How the Next President Can Affect Your Reproductive Rights

With the next presidential election just months away, it's time to start thinking seriously about who you want to vote for. One way to start is by looking at the issues. Her Campus is here to bring you everything you need to know on one of the most important issues (that is surely on every candidate's agenda): reproductive rights.

Even if you think you've found yourself a candidate, it's time to look closely at their stances and figure out exactly who is best for you—especially when it comes to your body and your health. 

What are reproductive rights?

Reproductive rights are basically fundamental human rights. According to the Center for Reproductive Rights, every woman has the right to reproductive health and autonomy. Reproductive rights have two main themes: Choice and Access.

Individuals and couples should have the right to choose when, how and whether they have children or do not have children. They should also have the access to privacy, health centers, family support, medicine and knowledge. In the fight for this cause, Amnesty International posted an animation on reproductive rights to explain what the implications are when individuals do not get to choose when and how they have sex.

Where does the U.S. stand on reproductive rights?

Although the United States is a developed and progressive country, we're still fighting for reproductive rights. Feminist groups have indeed come a long way from the early 20th century. However, there are still plenty of limitations on reproductive rights here in the U.S. Politicians, who are mostly white men, are finding their own ways to restrict women in their decisions on what to do with their own bodies.


According to the GuttMacher Institute, state legislatures across the South, Midwest and the Plains enacted 58 abortion restrictions. One study found that because of an inability to access safe abortions, 100,000 to 240,000 Texas women ages 18-49 have attempted to perform an abortion on themselves—which is extremely risky and can even be deadly.

Arkansas has also seriously limited abortion. The state requires two in-person trips to a clinic before a woman can obtain an abortion. The first trip is an anti-abortion counseling appointment. Let’s also not forget about the Trump Administration's 2017 Mexico City Policy which stops funding to organizations like Planned Parenthood

Paid family leave

CNN reported that nearly 25 percent of women go back to work within two weeks off having a baby. Why? They simply can’t afford to stay out on leave longer than that.

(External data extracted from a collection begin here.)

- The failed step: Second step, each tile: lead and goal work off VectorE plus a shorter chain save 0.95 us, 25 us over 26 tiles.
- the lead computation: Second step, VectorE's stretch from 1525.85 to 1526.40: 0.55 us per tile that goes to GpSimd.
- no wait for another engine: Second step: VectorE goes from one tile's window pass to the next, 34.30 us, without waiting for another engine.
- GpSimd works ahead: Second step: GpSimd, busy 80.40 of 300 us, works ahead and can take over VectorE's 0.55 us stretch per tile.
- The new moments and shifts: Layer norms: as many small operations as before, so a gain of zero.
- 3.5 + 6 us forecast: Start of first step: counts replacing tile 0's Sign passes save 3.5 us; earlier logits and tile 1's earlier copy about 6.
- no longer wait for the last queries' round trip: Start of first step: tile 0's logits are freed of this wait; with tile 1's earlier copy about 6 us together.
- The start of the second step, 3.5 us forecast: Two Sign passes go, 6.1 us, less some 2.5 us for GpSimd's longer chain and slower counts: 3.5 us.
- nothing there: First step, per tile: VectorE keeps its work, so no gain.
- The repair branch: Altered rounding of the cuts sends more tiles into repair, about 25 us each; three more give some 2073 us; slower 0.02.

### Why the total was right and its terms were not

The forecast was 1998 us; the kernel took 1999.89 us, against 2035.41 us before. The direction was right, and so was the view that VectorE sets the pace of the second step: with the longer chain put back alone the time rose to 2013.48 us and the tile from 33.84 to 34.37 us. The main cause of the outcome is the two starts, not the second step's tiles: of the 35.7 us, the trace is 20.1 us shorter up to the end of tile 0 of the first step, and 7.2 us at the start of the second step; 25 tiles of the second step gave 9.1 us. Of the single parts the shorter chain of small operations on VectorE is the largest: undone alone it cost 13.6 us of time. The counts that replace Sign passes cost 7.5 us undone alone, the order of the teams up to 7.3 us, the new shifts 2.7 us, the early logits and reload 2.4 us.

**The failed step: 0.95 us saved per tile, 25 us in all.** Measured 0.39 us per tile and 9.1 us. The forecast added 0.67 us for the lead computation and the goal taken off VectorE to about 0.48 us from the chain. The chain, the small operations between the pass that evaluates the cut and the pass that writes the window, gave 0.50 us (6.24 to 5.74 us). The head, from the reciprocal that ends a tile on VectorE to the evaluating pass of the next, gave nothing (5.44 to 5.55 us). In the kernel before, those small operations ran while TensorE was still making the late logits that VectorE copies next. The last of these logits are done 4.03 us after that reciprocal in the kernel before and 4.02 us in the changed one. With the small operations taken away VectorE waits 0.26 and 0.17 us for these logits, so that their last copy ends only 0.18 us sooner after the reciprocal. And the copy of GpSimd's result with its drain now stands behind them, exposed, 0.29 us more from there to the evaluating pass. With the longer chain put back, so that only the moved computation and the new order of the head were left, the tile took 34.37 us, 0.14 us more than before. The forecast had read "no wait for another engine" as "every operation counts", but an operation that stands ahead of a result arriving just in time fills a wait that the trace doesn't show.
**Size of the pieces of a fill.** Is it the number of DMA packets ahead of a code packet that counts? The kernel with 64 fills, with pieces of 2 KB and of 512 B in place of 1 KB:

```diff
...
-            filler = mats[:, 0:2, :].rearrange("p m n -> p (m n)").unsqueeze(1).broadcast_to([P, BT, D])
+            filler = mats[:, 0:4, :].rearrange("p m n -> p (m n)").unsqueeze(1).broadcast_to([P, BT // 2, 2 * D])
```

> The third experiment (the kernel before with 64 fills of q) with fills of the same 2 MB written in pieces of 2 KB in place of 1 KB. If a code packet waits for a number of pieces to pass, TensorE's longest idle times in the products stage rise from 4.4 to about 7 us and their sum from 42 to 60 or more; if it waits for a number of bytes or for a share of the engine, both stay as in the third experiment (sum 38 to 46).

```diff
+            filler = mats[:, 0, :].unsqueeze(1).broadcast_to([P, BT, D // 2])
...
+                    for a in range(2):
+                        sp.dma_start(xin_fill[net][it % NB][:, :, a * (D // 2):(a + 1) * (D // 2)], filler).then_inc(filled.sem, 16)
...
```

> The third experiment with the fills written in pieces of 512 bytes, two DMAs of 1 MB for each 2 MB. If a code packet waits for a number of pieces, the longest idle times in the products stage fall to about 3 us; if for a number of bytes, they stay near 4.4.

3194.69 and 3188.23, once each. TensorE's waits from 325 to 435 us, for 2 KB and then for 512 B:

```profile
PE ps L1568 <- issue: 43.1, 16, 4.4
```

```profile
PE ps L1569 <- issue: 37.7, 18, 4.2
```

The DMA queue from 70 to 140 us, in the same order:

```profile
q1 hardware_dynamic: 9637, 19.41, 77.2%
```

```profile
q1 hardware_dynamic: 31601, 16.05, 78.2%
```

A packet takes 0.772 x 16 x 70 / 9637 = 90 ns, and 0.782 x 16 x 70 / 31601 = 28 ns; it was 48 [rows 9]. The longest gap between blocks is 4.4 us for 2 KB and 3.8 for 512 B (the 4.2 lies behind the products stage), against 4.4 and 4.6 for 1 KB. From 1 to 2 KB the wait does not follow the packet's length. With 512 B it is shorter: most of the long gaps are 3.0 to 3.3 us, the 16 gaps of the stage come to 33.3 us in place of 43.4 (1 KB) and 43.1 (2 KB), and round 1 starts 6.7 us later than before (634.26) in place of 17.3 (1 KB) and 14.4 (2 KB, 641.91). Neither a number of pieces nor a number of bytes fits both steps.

The United States is one of the few countries in the world with no federal paid-maternity-leave law—the other two are Papua New Guinea, Suriname, Oman and a few South Pacific island nationas. While four states in the nation have enacted laws to provide some sort of paid maternity leave, much of the United States has not. States are starting to budge on the issue, but for now there’s still a lot of work to be done. 

Sexual assault

Rape, Abuse & Incest National Network reported that every 73 seconds an American is sexually assaulted. 

Women in particular are at an extreme risk of sexual assault, sexual violence and rape. Ninety percent of adult rape victims are women. One out of every six American women has been the victim of an attempted or completed rape in her lifetime. While on campus, women ages 18-24 are three times more likely than women in general to experience sexual violence.

This is a huge part of reproductive rights. When a woman or a man cannot decide how and when they have sex, their human rights are impeded.

Birth control

Birth control, or contraceptives, are pretty widely used in the U.S. More than 99 percent of women ages 15-44 have used at least one contraceptive method, while more than 60 percent are currently using birth control, according to the Guttmacher Institute.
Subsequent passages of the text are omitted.